* [Data extracted from a collection]:
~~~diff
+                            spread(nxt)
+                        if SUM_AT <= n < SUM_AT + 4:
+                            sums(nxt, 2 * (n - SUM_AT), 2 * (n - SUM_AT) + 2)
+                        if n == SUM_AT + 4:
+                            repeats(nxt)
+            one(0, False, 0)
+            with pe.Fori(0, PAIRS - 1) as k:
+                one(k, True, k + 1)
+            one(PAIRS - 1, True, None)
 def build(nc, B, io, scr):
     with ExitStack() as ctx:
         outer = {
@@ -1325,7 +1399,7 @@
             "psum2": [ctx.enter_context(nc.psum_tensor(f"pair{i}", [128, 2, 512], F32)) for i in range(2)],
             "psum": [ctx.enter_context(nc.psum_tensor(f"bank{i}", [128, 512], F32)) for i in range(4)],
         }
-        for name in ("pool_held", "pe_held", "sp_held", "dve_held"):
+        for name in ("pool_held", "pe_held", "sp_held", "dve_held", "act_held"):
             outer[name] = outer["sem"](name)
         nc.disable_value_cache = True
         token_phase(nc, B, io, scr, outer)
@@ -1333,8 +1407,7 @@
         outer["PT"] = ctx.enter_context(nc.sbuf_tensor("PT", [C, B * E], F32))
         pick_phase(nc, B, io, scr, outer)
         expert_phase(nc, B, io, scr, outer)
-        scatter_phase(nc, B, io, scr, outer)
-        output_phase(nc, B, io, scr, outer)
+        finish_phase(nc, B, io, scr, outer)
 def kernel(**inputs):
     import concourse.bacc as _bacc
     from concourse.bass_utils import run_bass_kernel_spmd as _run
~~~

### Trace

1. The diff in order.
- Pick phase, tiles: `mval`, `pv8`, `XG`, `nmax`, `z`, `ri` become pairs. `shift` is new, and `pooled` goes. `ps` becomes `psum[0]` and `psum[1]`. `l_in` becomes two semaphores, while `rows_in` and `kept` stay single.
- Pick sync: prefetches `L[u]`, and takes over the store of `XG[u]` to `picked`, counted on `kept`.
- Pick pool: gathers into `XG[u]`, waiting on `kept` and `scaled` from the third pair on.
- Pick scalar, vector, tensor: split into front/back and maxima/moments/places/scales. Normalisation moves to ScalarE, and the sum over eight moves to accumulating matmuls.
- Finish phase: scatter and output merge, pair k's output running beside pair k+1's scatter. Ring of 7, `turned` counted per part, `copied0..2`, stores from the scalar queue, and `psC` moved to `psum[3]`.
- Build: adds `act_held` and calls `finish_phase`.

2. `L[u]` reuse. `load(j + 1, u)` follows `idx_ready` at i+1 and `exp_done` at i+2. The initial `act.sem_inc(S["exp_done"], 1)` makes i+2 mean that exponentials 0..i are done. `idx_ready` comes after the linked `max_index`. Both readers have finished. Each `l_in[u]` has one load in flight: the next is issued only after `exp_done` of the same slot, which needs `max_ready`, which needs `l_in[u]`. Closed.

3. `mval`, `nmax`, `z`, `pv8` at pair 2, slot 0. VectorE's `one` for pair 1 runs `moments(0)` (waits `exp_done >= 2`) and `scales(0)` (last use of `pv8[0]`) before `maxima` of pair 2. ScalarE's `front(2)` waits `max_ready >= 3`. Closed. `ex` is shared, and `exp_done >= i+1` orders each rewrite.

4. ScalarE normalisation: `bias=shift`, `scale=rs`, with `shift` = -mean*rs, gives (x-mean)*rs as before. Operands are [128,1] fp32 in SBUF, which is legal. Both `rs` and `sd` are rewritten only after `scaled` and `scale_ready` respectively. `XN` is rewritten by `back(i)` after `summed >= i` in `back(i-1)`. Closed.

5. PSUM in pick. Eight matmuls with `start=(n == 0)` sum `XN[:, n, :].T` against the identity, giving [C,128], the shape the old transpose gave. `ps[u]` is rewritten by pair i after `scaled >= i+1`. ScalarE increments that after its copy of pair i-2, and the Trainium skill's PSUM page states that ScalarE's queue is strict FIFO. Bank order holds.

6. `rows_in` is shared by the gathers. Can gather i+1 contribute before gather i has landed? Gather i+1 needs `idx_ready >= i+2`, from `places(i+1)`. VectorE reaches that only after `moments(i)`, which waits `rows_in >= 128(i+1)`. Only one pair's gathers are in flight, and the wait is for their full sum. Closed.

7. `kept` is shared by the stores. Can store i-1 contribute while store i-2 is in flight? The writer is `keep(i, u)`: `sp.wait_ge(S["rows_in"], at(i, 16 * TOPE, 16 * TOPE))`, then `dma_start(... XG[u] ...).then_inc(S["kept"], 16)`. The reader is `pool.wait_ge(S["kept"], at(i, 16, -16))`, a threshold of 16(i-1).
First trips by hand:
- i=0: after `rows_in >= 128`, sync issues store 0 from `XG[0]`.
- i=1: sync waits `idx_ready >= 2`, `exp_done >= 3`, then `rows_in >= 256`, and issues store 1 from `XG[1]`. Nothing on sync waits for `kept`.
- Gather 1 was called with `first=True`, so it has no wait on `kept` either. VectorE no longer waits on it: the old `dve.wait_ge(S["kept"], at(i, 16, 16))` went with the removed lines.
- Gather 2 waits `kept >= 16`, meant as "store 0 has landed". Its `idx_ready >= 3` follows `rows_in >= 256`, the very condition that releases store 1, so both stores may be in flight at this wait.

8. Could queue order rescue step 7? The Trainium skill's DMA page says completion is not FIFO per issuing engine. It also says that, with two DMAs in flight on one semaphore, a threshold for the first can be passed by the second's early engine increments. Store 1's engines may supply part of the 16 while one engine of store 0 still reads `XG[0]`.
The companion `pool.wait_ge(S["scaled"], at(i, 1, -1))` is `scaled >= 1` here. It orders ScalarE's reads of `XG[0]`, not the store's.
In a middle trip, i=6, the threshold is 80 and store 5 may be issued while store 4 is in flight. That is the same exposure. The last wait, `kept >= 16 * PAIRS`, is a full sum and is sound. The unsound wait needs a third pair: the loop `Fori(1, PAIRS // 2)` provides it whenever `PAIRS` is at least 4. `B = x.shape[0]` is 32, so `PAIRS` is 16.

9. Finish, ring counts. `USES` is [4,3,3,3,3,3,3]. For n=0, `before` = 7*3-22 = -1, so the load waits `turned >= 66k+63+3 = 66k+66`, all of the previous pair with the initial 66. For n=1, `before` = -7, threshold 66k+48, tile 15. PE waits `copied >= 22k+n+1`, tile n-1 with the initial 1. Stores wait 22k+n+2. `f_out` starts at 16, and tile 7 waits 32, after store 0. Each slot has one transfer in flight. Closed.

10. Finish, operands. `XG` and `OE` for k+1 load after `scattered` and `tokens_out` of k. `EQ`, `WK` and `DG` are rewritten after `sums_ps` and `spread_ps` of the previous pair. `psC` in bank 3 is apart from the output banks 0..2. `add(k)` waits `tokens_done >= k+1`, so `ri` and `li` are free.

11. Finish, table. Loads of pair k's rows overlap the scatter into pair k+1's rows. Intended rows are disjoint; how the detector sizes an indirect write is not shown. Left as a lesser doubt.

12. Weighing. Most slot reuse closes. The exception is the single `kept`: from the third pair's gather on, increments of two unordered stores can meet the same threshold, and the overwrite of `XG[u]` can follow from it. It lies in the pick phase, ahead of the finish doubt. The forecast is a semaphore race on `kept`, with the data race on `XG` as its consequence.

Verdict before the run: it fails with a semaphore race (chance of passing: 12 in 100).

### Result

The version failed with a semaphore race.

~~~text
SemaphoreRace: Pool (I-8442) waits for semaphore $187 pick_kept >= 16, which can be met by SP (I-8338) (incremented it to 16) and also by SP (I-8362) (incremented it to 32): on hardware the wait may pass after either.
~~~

* [What the task requires]:
What is needed is an exact copy of every entry above.

* [Task answer]:
~~~diff
+                            spread(nxt)
+                        if SUM_AT <= n < SUM_AT + 4:
+                            sums(nxt, 2 * (n - SUM_AT), 2 * (n - SUM_AT) + 2)
+                        if n == SUM_AT + 4:
+                            repeats(nxt)
+            one(0, False, 0)
+            with pe.Fori(0, PAIRS - 1) as k:
+                one(k, True, k + 1)
+            one(PAIRS - 1, True, None)
 def build(nc, B, io, scr):
     with ExitStack() as ctx:
         outer = {
@@ -1325,7 +1399,7 @@
             "psum2": [ctx.enter_context(nc.psum_tensor(f"pair{i}", [128, 2, 512], F32)) for i in range(2)],
             "psum": [ctx.enter_context(nc.psum_tensor(f"bank{i}", [128, 512], F32)) for i in range(4)],
         }
-        for name in ("pool_held", "pe_held", "sp_held", "dve_held"):
+        for name in ("pool_held", "pe_held", "sp_held", "dve_held", "act_held"):
             outer[name] = outer["sem"](name)
         nc.disable_value_cache = True
         token_phase(nc, B, io, scr, outer)
@@ -1333,8 +1407,7 @@
         outer["PT"] = ctx.enter_context(nc.sbuf_tensor("PT", [C, B * E], F32))
         pick_phase(nc, B, io, scr, outer)
         expert_phase(nc, B, io, scr, outer)
-        scatter_phase(nc, B, io, scr, outer)
-        output_phase(nc, B, io, scr, outer)
+        finish_phase(nc, B, io, scr, outer)
 def kernel(**inputs):
     import concourse.bacc as _bacc
     from concourse.bass_utils import run_bass_kernel_spmd as _run
~~~

### Trace

1. The diff in order.
- Pick phase, tiles: `mval`, `pv8`, `XG`, `nmax`, `z`, `ri` become pairs. `shift` is new, and `pooled` goes. `ps` becomes `psum[0]` and `psum[1]`. `l_in` becomes two semaphores, while `rows_in` and `kept` stay single.
- Pick sync: prefetches `L[u]`, and takes over the store of `XG[u]` to `picked`, counted on `kept`.
- Pick pool: gathers into `XG[u]`, waiting on `kept` and `scaled` from the third pair on.
- Pick scalar, vector, tensor: split into front/back and maxima/moments/places/scales. Normalisation moves to ScalarE, and the sum over eight moves to accumulating matmuls.
- Finish phase: scatter and output merge, pair k's output running beside pair k+1's scatter. Ring of 7, `turned` counted per part, `copied0..2`, stores from the scalar queue, and `psC` moved to `psum[3]`.
- Build: adds `act_held` and calls `finish_phase`.

2. `L[u]` reuse. `load(j + 1, u)` follows `idx_ready` at i+1 and `exp_done` at i+2. The initial `act.sem_inc(S["exp_done"], 1)` makes i+2 mean that exponentials 0..i are done. `idx_ready` comes after the linked `max_index`. Both readers have finished. Each `l_in[u]` has one load in flight: the next is issued only after `exp_done` of the same slot, which needs `max_ready`, which needs `l_in[u]`. Closed.

3. `mval`, `nmax`, `z`, `pv8` at pair 2, slot 0. VectorE's `one` for pair 1 runs `moments(0)` (waits `exp_done >= 2`) and `scales(0)` (last use of `pv8[0]`) before `maxima` of pair 2. ScalarE's `front(2)` waits `max_ready >= 3`. Closed. `ex` is shared, and `exp_done >= i+1` orders each rewrite.

4. ScalarE normalisation: `bias=shift`, `scale=rs`, with `shift` = -mean*rs, gives (x-mean)*rs as before. Operands are [128,1] fp32 in SBUF, which is legal. Both `rs` and `sd` are rewritten only after `scaled` and `scale_ready` respectively. `XN` is rewritten by `back(i)` after `summed >= i` in `back(i-1)`. Closed.

5. PSUM in pick. Eight matmuls with `start=(n == 0)` sum `XN[:, n, :].T` against the identity, giving [C,128], the shape the old transpose gave. `ps[u]` is rewritten by pair i after `scaled >= i+1`. ScalarE increments that after its copy of pair i-2, and the Trainium skill's PSUM page states that ScalarE's queue is strict FIFO. Bank order holds.

6. `rows_in` is shared by the gathers. Can gather i+1 contribute before gather i has landed? Gather i+1 needs `idx_ready >= i+2`, from `places(i+1)`. VectorE reaches that only after `moments(i)`, which waits `rows_in >= 128(i+1)`. Only one pair's gathers are in flight, and the wait is for their full sum. Closed.

7. `kept` is shared by the stores. Can store i-1 contribute while store i-2 is in flight? The writer is `keep(i, u)`: `sp.wait_ge(S["rows_in"], at(i, 16 * TOPE, 16 * TOPE))`, then `dma_start(... XG[u] ...).then_inc(S["kept"], 16)`. The reader is `pool.wait_ge(S["kept"], at(i, 16, -16))`, a threshold of 16(i-1).
First trips by hand:
- i=0: after `rows_in >= 128`, sync issues store 0 from `XG[0]`.
- i=1: sync waits `idx_ready >= 2`, `exp_done >= 3`, then `rows_in >= 256`, and issues store 1 from `XG[1]`. Nothing on sync waits for `kept`.
- Gather 1 was called with `first=True`, so it has no wait on `kept` either. VectorE no longer waits on it: the old `dve.wait_ge(S["kept"], at(i, 16, 16))` went with the removed lines.
- Gather 2 waits `kept >= 16`, meant as "store 0 has landed". Its `idx_ready >= 3` follows `rows_in >= 256`, the very condition that releases store 1, so both stores may be in flight at this wait.

8. Could queue order rescue step 7? The Trainium skill's DMA page says completion is not FIFO per issuing engine. It also says that, with two DMAs in flight on one semaphore, a threshold for the first can be passed by the second's early engine increments. Store 1's engines may supply part of the 16 while one engine of store 0 still reads `XG[0]`.
The companion `pool.wait_ge(S["scaled"], at(i, 1, -1))` is `scaled >= 1` here. It orders ScalarE's reads of `XG[0]`, not the store's.
In a middle trip, i=6, the threshold is 80 and store 5 may be issued while store 4 is in flight. That is the same exposure. The last wait, `kept >= 16 * PAIRS`, is a full sum and is sound. The unsound wait needs a third pair: the loop `Fori(1, PAIRS // 2)` provides it whenever `PAIRS` is at least 4. `B = x.shape[0]` is 32, so `PAIRS` is 16.

9. Finish, ring counts. `USES` is [4,3,3,3,3,3,3]. For n=0, `before` = 7*3-22 = -1, so the load waits `turned >= 66k+63+3 = 66k+66`, all of the previous pair with the initial 66. For n=1, `before` = -7, threshold 66k+48, tile 15. PE waits `copied >= 22k+n+1`, tile n-1 with the initial 1. Stores wait 22k+n+2. `f_out` starts at 16, and tile 7 waits 32, after store 0. Each slot has one transfer in flight. Closed.

10. Finish, operands. `XG` and `OE` for k+1 load after `scattered` and `tokens_out` of k. `EQ`, `WK` and `DG` are rewritten after `sums_ps` and `spread_ps` of the previous pair. `psC` in bank 3 is apart from the output banks 0..2. `add(k)` waits `tokens_done >= k+1`, so `ri` and `li` are free.

11. Finish, table. Loads of pair k's rows overlap the scatter into pair k+1's rows. Intended rows are disjoint; how the detector sizes an indirect write is not shown. Left as a lesser doubt.

12. Weighing. Most slot reuse closes. The exception is the single `kept`: from the third pair's gather on, increments of two unordered stores can meet the same threshold, and the overwrite of `XG[u]` can follow from it. It lies in the pick phase, ahead of the finish doubt. The forecast is a semaphore race on `kept`, with the data race on `XG` as its consequence.

Verdict before the run: it fails with a semaphore race (chance of passing: 12 in 100).

### Result

The version failed with a semaphore race.

~~~text
SemaphoreRace: Pool (I-8442) waits for semaphore $187 pick_kept >= 16, which can be met by SP (I-8338) (incremented it to 16) and also by SP (I-8362) (incremented it to 32): on hardware the wait may pass after either.
~~~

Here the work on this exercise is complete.